Even 'Tubby' agreed that the new light green 5A buses -the ones which ferried Twivertonians
back and forth into town - had plenty of style. Their style oozed from every oily crevice. The buses' engines hummed with the smooth authority of Daimler cars. Just as people who have problems end up spending their free-time with other people who have problems, so stylish icons of culture end up being drawn to other stylish icons of culture. No stylish Nymph Venuses in blue jeans had ever been seen at the local bus stop waiting for the old 5A bus, but as soon as the first new 5A bus was die to arrive whole squads of them materialised from nowhere. "We just had to give the new bus's soft-padded squelching seats a sensual try!" one of them was heard to say.
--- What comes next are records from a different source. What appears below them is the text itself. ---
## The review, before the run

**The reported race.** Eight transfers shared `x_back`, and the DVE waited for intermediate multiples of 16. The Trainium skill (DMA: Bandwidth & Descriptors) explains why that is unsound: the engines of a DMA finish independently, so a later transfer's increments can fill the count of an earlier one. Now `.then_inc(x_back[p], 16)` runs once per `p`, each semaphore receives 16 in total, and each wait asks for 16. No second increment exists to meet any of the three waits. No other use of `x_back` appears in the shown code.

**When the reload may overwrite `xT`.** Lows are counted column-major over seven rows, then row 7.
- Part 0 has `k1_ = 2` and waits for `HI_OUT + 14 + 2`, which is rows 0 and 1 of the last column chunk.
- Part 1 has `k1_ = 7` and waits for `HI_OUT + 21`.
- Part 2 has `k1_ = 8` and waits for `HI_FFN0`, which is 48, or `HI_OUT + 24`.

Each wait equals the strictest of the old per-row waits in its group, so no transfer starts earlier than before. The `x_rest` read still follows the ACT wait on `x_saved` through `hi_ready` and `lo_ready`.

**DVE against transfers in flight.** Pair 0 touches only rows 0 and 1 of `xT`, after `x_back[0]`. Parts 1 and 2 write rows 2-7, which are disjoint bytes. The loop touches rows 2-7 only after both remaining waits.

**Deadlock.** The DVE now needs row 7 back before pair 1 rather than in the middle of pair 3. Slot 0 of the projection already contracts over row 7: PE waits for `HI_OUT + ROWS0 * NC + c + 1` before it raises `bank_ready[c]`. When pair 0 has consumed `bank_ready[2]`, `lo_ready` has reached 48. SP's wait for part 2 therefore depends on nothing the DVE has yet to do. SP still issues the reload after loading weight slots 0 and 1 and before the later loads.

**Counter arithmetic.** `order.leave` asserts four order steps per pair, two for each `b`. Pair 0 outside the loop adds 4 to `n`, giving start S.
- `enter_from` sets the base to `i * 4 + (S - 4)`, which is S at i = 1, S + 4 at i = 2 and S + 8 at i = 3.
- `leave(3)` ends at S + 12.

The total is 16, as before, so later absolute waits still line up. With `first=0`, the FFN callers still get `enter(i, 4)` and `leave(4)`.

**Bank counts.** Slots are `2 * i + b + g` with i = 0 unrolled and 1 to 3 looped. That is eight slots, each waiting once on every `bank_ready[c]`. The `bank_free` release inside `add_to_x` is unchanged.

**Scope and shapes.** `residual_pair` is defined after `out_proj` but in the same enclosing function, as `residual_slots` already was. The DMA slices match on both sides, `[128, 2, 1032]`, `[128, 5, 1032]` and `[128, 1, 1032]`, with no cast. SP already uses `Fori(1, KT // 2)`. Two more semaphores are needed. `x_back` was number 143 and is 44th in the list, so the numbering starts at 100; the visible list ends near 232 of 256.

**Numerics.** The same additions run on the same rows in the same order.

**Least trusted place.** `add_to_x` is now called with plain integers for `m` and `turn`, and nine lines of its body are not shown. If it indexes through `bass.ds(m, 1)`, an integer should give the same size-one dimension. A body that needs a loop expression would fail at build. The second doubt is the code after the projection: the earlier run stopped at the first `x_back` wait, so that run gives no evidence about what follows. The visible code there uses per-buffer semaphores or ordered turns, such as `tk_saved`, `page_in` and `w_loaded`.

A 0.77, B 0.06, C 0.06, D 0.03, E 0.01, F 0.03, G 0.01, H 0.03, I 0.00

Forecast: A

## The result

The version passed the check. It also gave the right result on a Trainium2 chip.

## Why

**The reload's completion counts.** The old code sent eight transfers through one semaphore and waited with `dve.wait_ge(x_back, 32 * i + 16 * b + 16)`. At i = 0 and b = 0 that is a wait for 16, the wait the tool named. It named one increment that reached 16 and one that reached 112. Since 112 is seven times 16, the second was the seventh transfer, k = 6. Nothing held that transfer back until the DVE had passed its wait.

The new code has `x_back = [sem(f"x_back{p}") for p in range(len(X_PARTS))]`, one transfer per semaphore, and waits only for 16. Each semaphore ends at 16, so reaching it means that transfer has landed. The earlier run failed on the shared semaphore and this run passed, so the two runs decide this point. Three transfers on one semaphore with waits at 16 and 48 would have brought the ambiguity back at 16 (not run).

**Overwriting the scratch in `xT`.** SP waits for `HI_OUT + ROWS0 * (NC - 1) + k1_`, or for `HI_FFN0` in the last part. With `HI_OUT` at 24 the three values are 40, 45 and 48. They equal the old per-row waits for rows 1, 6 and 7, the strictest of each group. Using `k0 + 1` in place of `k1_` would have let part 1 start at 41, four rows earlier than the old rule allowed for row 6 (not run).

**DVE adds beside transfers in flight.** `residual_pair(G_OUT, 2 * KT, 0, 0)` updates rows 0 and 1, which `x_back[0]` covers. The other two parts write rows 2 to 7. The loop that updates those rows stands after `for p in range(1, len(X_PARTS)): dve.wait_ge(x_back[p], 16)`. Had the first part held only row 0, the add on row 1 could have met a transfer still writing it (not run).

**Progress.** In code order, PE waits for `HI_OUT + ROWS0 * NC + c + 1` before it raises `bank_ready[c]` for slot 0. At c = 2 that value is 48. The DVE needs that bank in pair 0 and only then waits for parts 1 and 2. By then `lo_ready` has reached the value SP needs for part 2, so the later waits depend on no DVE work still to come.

The excitement generated by the new buses and blue jeans knocked 'Tubby' Lard off balance. He was determined to show the Nymph Venuses that when it came to operating the 5A bus's magical finger-touch bells he was the quickest in the west. Those accompanying 'tubby' pn his first trip on the new bus had an ominous feeling that he would prematurely eject his finger in a most unstylish way - and prematurely eject he did. The new streamlined light green 5 A bus was brought to a shuddering brake-screeching halt only having just pulled away from the previous bus stop. Jumping the gun was one thing, but this gun was still fast asleep. The brakes were applied with such vigour that one of the Nymph Venuses almost fell out of her soft-padded sensual seat. "I didn't want (cough) to get off the bus (cough) quite yet! (cough)" 'Tubby' whispered to the ferocious looking driver (who seemed poised to prematurely eject 'Tubby' Lard' from his first ride on the stylish new bus.) 'Tubby' sensed that his heinous finger-touching folly was going to be the talk of the bus passengers for the rest of the ride into town. When it
reached the final stop by the Abbey next to the 'Water is best' fountain the harsh leson had been learnt that the arrival of a stylish bus does not mean that a stylish bus driver has arrived as well. Opposites do attract sometimes.
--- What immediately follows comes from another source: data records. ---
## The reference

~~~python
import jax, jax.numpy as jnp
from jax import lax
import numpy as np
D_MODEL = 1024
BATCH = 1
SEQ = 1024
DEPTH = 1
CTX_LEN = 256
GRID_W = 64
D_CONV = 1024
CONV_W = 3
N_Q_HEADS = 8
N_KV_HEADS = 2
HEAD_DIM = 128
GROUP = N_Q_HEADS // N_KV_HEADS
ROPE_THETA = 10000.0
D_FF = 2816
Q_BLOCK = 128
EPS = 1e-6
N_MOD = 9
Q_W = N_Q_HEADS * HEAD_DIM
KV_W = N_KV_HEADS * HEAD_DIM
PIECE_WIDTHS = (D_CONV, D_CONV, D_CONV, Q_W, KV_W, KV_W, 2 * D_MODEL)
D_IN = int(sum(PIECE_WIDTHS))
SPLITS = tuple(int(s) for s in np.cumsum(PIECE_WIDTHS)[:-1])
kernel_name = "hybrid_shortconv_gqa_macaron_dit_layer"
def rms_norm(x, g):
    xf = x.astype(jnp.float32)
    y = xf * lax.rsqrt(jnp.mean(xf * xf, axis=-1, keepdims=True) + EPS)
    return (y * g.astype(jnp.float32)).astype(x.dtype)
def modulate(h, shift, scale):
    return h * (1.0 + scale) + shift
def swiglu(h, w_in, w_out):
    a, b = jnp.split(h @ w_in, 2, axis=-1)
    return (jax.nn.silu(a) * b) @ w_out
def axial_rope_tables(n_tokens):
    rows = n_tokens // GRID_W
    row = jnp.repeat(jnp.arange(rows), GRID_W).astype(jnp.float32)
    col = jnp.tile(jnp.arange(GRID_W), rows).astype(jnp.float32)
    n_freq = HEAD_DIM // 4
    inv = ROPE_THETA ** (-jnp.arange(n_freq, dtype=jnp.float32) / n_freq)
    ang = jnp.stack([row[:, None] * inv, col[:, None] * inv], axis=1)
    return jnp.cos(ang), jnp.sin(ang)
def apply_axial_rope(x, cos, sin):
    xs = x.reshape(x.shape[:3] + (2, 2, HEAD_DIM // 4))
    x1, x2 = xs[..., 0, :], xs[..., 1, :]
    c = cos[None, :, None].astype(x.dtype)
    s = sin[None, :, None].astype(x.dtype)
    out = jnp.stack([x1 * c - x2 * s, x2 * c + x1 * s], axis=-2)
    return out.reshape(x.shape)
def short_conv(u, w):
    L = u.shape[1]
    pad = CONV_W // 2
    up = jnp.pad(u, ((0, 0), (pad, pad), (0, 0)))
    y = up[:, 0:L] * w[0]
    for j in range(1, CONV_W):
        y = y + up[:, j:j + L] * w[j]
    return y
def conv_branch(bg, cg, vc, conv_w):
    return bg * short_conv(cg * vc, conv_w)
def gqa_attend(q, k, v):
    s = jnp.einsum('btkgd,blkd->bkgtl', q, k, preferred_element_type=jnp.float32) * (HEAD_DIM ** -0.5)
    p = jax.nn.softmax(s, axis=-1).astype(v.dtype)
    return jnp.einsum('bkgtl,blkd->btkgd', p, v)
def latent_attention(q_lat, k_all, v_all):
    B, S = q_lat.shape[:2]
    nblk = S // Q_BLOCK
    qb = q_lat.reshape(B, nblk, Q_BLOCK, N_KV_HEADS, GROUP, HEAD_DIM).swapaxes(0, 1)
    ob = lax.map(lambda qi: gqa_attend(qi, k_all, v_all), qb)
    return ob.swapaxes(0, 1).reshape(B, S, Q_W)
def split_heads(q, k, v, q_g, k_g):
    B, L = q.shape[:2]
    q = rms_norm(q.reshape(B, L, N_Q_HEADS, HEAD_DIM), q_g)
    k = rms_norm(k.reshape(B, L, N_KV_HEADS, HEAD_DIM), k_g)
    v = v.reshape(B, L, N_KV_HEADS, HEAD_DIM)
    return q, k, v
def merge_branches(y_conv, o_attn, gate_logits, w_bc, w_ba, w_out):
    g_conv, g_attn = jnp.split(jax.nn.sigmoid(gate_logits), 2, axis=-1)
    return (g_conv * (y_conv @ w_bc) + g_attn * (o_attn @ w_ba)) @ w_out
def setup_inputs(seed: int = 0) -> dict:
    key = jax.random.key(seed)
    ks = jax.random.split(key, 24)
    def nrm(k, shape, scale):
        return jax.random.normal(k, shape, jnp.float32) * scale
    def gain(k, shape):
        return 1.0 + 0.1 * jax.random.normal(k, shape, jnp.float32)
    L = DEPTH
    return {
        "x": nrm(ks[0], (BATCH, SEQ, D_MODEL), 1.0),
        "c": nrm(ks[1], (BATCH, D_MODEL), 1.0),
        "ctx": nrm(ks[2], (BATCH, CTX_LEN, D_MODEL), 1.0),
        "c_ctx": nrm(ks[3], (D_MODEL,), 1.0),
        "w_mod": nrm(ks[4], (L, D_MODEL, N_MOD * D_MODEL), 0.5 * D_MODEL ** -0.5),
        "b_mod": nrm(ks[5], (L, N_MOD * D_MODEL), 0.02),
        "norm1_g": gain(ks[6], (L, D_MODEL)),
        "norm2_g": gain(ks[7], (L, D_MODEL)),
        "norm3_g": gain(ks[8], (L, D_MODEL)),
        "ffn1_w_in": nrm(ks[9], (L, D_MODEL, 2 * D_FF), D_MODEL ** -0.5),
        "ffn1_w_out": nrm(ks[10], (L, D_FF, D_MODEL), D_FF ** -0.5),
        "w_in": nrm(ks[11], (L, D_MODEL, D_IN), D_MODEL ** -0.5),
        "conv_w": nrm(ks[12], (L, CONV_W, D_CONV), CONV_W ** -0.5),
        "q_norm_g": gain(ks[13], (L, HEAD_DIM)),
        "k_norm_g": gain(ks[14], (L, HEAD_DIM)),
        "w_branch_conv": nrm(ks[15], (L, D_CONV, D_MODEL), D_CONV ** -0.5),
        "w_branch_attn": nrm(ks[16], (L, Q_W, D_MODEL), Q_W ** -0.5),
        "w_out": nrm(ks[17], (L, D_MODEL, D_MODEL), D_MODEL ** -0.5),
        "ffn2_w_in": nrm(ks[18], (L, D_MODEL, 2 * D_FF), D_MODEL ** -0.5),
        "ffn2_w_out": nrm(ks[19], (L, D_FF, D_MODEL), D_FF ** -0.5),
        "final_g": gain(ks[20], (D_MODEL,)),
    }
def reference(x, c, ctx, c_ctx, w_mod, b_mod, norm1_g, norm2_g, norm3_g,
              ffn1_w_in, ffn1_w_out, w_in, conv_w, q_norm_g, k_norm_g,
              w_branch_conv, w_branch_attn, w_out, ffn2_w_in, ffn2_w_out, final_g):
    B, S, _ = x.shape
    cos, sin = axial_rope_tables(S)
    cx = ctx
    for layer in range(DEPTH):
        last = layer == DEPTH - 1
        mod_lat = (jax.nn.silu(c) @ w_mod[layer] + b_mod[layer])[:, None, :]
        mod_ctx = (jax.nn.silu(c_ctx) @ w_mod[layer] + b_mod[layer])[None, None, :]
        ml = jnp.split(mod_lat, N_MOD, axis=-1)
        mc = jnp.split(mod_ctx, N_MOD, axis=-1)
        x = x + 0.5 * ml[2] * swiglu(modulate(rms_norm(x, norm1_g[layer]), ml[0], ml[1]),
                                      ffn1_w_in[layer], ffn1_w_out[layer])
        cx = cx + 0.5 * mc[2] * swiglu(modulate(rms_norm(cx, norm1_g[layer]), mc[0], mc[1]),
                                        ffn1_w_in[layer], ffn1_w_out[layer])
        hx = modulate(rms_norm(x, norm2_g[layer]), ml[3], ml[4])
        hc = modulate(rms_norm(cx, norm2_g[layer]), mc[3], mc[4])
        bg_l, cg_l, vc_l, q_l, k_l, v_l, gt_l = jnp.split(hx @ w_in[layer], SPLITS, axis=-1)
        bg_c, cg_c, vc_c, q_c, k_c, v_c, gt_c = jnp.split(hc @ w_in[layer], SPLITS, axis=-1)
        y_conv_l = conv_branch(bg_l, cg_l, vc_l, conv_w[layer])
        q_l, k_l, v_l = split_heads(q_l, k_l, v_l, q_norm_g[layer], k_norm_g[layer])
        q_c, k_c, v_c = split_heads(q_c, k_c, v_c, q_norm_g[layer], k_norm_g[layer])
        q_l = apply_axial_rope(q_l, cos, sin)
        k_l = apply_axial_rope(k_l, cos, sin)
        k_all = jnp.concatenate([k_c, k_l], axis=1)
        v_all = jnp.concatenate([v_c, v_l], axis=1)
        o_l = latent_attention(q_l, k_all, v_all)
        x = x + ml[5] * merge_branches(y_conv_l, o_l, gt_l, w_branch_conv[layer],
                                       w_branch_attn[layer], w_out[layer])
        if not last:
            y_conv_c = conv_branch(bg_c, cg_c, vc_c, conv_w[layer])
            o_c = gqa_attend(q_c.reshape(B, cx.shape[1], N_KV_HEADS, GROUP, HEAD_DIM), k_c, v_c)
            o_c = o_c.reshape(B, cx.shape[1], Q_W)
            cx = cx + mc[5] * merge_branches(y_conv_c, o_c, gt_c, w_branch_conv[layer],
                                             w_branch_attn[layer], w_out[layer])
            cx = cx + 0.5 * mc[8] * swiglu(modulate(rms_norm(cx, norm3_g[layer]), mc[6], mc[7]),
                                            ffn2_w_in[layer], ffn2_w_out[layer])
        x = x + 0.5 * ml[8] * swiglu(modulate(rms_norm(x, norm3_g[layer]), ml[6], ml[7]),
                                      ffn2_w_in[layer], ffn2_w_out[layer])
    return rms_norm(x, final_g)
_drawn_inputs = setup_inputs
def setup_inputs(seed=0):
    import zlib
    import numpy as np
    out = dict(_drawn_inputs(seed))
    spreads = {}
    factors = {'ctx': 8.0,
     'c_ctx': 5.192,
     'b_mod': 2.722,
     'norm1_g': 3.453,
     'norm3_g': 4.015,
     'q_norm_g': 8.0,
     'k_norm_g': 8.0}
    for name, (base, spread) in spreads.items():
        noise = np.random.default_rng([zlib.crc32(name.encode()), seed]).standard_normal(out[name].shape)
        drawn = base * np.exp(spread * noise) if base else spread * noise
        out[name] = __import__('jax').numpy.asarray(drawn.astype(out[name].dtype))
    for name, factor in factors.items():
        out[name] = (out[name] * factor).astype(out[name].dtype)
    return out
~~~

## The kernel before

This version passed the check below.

By 1959 more and more prefabs were acquiring a lacklustre look. Their once sharply defined edges had been blunted, water butts were sprouting minor leaks, and the corrugated coalhouses no longer had lost their celebrated honey-hued look. Lawns and hedges were covered with a dew of restlessness, and strangers in grey raincoats were seen taking black-bound notepads from their pockets and jotting down estimates of the prefabs' scrap value.

Sunday, 6 December 2009

 

FORTY-SIX

Rationing ended in 1954 and the Consumer Society arrived a couple of years later. It arrived when a vending machine was installed in the village. This vending machine did not dispense mouldy old bars of chocolate or packets of Woodbine cigarettes. It dispensed ultra-fresh cartons of strawberry flavoured milk! Dai 'Tolstoy' Lectic of prefab number could not wait to put a coin in it. (He had mistaken it for the vending machines that were to be installed in the streets of Moscow which delivered bottles of vodka wrapped in brown paper bags!)
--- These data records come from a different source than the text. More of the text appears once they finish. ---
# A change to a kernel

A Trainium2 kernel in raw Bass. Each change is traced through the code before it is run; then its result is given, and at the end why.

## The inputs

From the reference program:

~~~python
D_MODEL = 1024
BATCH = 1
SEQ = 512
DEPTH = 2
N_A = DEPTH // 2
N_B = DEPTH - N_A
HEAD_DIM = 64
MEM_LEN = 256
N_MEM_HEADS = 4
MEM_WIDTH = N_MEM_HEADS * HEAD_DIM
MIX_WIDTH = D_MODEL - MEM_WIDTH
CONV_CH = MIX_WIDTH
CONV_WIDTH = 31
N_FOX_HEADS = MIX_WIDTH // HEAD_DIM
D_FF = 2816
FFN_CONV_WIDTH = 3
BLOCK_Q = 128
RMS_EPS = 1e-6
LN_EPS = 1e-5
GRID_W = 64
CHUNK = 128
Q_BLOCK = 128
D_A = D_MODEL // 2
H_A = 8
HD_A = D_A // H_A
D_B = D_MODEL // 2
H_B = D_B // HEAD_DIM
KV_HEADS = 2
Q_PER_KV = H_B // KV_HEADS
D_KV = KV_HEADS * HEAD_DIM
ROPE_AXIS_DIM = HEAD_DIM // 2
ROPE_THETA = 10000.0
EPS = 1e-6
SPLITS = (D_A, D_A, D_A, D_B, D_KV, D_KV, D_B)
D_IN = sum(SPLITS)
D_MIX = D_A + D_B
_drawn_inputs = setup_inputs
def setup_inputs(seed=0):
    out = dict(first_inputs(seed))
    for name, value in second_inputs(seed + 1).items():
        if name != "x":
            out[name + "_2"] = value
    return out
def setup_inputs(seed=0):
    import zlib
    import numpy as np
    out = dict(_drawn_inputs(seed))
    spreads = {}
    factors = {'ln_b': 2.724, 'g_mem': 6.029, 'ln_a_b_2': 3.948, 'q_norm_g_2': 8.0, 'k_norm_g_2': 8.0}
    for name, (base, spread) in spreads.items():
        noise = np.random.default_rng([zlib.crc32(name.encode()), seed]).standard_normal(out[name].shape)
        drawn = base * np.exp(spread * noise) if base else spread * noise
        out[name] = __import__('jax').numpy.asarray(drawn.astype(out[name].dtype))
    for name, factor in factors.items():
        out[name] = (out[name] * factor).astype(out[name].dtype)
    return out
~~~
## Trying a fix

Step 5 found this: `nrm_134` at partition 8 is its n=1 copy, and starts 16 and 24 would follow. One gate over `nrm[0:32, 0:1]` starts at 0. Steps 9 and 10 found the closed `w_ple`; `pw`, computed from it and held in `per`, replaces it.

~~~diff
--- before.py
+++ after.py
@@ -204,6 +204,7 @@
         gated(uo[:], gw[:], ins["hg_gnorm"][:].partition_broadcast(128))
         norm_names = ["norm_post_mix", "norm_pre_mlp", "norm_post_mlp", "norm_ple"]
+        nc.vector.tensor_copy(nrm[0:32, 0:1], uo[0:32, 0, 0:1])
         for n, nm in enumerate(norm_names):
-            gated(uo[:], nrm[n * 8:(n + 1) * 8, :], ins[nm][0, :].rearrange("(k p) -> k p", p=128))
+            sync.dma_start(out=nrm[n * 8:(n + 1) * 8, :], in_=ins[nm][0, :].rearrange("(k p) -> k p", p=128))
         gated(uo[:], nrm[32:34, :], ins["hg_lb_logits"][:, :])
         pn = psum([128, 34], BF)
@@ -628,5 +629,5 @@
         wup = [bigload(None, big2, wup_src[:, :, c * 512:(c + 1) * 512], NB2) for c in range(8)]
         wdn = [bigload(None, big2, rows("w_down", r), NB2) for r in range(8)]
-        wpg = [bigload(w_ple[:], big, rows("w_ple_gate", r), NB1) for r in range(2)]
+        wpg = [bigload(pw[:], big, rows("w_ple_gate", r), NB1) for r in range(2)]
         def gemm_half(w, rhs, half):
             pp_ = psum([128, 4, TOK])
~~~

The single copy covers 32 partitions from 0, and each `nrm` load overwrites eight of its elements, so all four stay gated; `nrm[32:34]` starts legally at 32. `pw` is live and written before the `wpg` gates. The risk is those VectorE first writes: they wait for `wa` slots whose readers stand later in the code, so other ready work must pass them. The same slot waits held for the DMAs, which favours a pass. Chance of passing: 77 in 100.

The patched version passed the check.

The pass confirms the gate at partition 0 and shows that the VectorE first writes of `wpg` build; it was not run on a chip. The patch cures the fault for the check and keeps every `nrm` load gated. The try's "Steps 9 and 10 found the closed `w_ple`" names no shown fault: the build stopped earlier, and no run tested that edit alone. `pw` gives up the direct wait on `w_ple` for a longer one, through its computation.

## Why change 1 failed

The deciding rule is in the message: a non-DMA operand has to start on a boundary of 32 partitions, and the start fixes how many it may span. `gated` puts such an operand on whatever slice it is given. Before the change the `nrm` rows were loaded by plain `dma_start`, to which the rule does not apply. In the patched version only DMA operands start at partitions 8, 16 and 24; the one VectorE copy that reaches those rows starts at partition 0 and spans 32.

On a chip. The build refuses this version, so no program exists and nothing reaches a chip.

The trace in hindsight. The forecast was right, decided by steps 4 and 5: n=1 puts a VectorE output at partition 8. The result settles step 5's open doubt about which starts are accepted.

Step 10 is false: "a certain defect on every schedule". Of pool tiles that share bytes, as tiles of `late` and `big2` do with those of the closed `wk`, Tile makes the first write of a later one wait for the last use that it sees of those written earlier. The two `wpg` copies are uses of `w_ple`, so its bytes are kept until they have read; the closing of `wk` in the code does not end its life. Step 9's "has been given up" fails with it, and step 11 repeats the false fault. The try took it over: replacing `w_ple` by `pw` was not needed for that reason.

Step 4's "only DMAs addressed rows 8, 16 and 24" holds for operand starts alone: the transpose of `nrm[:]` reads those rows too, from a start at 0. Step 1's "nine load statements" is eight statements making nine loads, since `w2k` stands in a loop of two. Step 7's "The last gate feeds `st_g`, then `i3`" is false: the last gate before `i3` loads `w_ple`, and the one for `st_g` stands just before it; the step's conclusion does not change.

There was more to the Consumer Society than cartons of strawberry flavoured milk. Hard on the heels of vending machines came bars of white chocolate! (The Swiss had been tucking into this delicacy since the 1930s!) After shoving his way to the front of white chocolate queue 'Bully Boy' Brown of Shores Way was seen puking up in the gutter. ('Bully Boy' Brown's life was to show that sometimes there is a relationship between character and fate.) The pace of change taking place from 1956 on was given another accelerated boost when Bath City football club signed a player from the Continent who had a sun tan, a stylish haircut, and did overhead kicks!
A slick, press-buttoned, Meteor Jet-filled sky of a future was juggernauting and sonic booming its way towards us. It was filled bumper to bumper with a hunger for things, for Formica table tops, three-piece suites, Hoovers, hula-hoops, jukeboxes, electric irons, washing machines, Italian-style suits and winkelpicker shoes. The quiet repose that was prefab estate life would soon be over.